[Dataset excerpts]
◇ ◇ ◇ ◇

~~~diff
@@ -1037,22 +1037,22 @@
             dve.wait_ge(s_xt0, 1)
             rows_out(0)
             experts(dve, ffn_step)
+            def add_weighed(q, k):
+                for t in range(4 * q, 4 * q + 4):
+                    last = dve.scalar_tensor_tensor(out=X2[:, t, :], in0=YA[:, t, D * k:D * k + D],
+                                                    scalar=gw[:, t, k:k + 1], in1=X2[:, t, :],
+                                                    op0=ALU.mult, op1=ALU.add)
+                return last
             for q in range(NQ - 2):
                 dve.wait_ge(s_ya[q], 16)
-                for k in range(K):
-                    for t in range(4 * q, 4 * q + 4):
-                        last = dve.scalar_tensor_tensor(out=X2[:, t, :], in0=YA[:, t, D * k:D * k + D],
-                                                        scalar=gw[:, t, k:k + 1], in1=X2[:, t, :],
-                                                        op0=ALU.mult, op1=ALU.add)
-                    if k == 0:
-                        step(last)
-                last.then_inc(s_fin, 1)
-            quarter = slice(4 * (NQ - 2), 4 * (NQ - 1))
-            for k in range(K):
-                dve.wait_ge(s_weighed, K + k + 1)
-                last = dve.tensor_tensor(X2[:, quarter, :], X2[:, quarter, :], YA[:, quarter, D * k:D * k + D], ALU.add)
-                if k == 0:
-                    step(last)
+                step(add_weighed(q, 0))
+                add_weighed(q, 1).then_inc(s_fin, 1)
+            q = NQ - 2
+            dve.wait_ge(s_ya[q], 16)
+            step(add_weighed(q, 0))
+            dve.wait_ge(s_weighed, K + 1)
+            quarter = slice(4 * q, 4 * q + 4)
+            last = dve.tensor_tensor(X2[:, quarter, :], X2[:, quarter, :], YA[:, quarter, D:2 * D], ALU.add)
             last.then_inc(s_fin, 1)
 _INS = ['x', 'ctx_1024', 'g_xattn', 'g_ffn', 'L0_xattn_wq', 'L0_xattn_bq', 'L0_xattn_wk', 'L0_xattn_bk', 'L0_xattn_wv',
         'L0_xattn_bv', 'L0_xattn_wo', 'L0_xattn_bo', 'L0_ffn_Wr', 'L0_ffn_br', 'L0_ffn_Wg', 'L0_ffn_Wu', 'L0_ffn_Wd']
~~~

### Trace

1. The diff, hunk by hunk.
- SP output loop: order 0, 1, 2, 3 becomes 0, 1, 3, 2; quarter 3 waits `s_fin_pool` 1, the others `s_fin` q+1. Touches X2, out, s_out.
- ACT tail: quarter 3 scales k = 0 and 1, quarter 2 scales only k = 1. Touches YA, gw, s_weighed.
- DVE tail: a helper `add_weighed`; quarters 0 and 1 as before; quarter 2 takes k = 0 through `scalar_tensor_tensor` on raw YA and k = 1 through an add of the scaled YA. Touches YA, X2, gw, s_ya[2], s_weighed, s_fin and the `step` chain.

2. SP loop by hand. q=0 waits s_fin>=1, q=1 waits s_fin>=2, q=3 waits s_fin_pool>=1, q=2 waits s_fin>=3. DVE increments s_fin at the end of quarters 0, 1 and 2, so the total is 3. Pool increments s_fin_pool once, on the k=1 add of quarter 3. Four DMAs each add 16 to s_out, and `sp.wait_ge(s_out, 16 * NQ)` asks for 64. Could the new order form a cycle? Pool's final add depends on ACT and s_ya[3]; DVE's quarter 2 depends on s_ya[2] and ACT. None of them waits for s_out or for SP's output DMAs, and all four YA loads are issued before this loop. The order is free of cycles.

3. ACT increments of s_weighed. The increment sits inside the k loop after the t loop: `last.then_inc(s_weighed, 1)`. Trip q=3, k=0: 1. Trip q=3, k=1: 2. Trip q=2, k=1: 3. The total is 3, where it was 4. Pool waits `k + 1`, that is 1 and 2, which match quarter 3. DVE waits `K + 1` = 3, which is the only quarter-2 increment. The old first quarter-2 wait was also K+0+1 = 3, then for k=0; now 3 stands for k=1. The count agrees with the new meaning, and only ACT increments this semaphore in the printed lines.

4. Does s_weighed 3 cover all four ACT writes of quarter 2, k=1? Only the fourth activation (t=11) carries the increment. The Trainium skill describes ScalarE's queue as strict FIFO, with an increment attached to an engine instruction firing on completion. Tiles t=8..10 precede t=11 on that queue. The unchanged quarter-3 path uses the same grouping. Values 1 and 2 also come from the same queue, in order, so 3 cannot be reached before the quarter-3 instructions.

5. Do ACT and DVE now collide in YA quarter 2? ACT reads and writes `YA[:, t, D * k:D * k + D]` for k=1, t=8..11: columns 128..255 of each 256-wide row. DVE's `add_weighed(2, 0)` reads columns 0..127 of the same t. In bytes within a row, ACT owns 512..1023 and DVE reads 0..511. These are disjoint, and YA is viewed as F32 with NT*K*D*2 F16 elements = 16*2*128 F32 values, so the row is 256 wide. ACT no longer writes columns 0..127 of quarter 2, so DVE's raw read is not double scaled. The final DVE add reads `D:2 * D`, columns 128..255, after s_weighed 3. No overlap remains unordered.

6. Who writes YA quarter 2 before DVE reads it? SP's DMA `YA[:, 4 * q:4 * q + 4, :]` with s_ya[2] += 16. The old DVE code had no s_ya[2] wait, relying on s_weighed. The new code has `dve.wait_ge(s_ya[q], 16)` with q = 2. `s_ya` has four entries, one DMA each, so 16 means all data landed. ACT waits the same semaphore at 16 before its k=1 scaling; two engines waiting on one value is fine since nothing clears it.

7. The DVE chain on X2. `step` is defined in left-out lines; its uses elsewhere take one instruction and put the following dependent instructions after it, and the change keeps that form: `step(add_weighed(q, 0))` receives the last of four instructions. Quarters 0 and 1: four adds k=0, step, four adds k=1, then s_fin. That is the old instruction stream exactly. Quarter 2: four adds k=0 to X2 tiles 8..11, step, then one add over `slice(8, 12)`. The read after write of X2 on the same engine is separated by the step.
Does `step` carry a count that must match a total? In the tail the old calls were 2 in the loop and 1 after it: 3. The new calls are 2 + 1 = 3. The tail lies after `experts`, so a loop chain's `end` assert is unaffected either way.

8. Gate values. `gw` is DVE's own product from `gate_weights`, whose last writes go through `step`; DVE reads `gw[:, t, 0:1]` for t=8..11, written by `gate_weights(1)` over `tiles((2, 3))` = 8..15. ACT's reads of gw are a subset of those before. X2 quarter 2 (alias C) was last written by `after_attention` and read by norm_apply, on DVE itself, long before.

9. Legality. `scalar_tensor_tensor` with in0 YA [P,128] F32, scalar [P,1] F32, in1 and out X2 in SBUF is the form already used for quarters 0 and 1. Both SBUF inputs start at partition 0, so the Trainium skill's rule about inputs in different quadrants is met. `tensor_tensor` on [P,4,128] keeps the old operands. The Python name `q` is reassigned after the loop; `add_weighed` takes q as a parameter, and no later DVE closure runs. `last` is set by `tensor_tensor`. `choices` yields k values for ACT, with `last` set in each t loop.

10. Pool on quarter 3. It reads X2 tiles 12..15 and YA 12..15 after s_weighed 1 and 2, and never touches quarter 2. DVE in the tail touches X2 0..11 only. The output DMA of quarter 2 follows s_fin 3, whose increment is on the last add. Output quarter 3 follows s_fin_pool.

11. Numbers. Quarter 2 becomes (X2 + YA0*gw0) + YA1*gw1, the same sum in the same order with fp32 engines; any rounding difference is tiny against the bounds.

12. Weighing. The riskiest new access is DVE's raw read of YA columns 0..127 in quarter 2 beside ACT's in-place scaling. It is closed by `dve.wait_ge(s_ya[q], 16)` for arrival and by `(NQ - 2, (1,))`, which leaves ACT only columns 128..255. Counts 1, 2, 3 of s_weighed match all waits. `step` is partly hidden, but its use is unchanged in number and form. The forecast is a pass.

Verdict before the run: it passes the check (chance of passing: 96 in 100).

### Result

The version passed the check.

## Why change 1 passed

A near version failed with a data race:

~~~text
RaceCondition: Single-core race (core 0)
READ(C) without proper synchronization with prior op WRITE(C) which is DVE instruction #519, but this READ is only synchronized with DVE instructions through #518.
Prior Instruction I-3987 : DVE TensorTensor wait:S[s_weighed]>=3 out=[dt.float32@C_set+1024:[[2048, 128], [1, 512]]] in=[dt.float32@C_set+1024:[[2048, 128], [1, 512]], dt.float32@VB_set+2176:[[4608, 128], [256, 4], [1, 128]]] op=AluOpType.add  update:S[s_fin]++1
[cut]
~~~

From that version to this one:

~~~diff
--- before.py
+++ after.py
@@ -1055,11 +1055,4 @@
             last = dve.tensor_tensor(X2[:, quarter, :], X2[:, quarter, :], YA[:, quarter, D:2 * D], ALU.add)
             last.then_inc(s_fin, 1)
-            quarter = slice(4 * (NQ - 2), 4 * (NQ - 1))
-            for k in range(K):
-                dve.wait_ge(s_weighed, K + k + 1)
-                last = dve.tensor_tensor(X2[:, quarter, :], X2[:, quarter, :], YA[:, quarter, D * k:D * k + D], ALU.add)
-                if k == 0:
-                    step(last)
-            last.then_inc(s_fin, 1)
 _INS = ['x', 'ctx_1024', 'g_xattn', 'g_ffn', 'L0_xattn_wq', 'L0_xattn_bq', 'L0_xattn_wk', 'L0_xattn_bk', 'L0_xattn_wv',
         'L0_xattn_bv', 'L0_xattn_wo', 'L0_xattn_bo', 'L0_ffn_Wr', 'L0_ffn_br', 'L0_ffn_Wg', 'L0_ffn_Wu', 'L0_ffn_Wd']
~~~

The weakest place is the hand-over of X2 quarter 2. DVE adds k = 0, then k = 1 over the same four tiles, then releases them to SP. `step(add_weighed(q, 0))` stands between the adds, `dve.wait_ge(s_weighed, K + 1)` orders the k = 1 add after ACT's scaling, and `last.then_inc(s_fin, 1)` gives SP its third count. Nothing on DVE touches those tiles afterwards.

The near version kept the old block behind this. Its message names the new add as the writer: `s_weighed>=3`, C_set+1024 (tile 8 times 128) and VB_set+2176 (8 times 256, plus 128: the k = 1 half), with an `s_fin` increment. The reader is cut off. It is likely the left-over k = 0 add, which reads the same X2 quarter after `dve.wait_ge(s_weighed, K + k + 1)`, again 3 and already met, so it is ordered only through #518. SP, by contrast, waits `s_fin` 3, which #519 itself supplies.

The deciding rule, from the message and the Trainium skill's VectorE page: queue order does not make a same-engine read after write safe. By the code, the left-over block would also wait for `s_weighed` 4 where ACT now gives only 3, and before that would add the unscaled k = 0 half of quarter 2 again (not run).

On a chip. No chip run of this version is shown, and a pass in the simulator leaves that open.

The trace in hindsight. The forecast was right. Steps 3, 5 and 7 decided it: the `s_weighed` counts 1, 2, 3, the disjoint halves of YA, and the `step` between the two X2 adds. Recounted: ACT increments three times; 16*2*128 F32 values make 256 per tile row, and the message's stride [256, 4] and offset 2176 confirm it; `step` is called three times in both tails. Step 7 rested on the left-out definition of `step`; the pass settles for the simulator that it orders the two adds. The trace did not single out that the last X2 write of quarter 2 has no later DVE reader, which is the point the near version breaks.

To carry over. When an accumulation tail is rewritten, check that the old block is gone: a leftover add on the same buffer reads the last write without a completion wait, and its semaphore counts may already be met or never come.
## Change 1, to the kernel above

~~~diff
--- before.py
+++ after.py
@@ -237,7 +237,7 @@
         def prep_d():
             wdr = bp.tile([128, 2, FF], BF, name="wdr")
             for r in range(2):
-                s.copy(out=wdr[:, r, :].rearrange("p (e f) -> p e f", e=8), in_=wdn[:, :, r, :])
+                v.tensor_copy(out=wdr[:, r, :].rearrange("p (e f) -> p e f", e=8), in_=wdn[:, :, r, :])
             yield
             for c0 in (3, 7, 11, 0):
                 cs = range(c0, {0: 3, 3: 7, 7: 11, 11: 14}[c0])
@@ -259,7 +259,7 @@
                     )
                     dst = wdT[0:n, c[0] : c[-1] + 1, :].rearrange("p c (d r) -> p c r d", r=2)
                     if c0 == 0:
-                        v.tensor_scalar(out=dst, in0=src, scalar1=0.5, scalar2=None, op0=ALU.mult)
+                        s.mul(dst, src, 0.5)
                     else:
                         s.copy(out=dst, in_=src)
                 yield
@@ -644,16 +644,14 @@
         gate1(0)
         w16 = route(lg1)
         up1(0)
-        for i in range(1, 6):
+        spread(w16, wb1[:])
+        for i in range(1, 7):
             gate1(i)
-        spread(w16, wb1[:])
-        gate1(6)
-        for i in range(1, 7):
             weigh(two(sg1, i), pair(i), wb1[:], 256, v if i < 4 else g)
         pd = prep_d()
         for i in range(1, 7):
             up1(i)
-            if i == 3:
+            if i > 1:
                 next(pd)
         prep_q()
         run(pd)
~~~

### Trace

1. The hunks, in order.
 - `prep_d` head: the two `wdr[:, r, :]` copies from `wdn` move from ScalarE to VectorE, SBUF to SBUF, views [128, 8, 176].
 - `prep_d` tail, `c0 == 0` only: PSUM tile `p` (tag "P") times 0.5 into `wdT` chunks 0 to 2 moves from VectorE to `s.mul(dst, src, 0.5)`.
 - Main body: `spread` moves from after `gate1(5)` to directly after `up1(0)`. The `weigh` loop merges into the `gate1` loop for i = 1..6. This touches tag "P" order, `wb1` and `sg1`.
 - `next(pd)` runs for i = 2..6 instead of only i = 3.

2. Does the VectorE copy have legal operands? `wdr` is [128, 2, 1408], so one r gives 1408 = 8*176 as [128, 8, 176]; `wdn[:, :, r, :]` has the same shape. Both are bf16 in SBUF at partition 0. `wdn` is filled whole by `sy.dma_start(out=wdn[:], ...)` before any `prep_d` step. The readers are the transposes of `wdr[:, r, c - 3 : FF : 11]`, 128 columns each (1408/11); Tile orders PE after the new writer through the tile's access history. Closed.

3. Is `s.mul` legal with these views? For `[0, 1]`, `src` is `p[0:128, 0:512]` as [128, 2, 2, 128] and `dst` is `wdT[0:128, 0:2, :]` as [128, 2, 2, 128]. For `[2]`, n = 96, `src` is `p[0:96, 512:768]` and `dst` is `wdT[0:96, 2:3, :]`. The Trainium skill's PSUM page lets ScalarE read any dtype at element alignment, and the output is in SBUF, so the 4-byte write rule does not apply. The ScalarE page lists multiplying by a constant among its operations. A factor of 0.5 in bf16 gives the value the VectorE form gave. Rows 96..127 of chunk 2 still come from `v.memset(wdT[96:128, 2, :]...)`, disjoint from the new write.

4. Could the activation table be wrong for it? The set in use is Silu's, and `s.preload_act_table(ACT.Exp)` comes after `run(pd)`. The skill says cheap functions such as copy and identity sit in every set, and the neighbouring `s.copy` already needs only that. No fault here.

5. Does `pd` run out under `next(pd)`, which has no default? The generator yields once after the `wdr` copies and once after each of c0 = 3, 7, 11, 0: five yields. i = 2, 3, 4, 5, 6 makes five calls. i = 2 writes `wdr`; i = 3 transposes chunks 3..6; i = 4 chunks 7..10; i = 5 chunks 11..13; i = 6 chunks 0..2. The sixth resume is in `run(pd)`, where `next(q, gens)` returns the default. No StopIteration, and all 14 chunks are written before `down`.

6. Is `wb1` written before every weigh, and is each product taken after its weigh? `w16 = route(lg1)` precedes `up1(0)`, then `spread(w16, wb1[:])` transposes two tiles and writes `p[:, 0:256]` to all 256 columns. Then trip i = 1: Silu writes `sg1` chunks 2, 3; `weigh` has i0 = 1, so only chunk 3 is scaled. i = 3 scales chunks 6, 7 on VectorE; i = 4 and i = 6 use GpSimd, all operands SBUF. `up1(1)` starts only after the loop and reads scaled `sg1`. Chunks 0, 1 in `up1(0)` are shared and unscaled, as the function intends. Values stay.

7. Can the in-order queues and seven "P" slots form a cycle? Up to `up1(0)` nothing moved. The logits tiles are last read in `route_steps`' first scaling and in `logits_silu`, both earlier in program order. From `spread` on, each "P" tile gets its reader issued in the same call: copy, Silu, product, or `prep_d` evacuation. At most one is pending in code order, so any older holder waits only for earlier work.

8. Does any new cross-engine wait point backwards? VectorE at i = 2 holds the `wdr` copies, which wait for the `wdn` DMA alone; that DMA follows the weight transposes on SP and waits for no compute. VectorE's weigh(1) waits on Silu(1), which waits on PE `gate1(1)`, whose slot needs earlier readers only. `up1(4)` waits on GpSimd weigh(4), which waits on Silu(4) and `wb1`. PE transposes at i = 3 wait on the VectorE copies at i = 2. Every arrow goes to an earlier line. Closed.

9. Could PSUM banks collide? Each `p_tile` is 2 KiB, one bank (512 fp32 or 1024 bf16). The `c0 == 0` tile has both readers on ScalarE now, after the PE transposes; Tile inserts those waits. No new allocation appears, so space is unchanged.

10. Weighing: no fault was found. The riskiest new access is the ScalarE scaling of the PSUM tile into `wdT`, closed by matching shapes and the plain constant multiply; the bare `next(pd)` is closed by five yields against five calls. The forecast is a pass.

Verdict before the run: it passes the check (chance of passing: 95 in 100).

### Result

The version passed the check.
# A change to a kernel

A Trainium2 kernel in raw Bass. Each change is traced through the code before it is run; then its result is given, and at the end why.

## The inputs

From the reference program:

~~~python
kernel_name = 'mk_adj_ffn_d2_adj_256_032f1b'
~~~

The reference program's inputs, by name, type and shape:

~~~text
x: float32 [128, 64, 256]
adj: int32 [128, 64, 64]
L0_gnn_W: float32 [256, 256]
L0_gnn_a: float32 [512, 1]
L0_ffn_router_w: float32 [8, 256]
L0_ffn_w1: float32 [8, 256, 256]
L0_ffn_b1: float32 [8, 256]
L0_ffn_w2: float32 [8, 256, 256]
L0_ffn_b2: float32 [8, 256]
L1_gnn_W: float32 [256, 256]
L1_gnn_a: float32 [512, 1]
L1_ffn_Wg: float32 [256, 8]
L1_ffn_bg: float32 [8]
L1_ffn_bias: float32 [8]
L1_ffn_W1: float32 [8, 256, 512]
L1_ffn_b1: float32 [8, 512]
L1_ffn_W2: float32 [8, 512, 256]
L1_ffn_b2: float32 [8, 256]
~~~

◇ ◇ ◇ ◇

ASSIGNMENT => Filter these records, keeping every line where the word "becomes" occurs.

WRITTEN SOLUTION =>
- SP output loop: order 0, 1, 2, 3 becomes 0, 1, 3, 2; quarter 3 waits `s_fin_pool` 1, the others `s_fin` q+1. Touches X2, out, s_out.
11. Numbers. Quarter 2 becomes (X2 + YA0*gw0) + YA1*gw1, the same sum in the same order with fp32 engines; any rounding difference is tiny against the bounds.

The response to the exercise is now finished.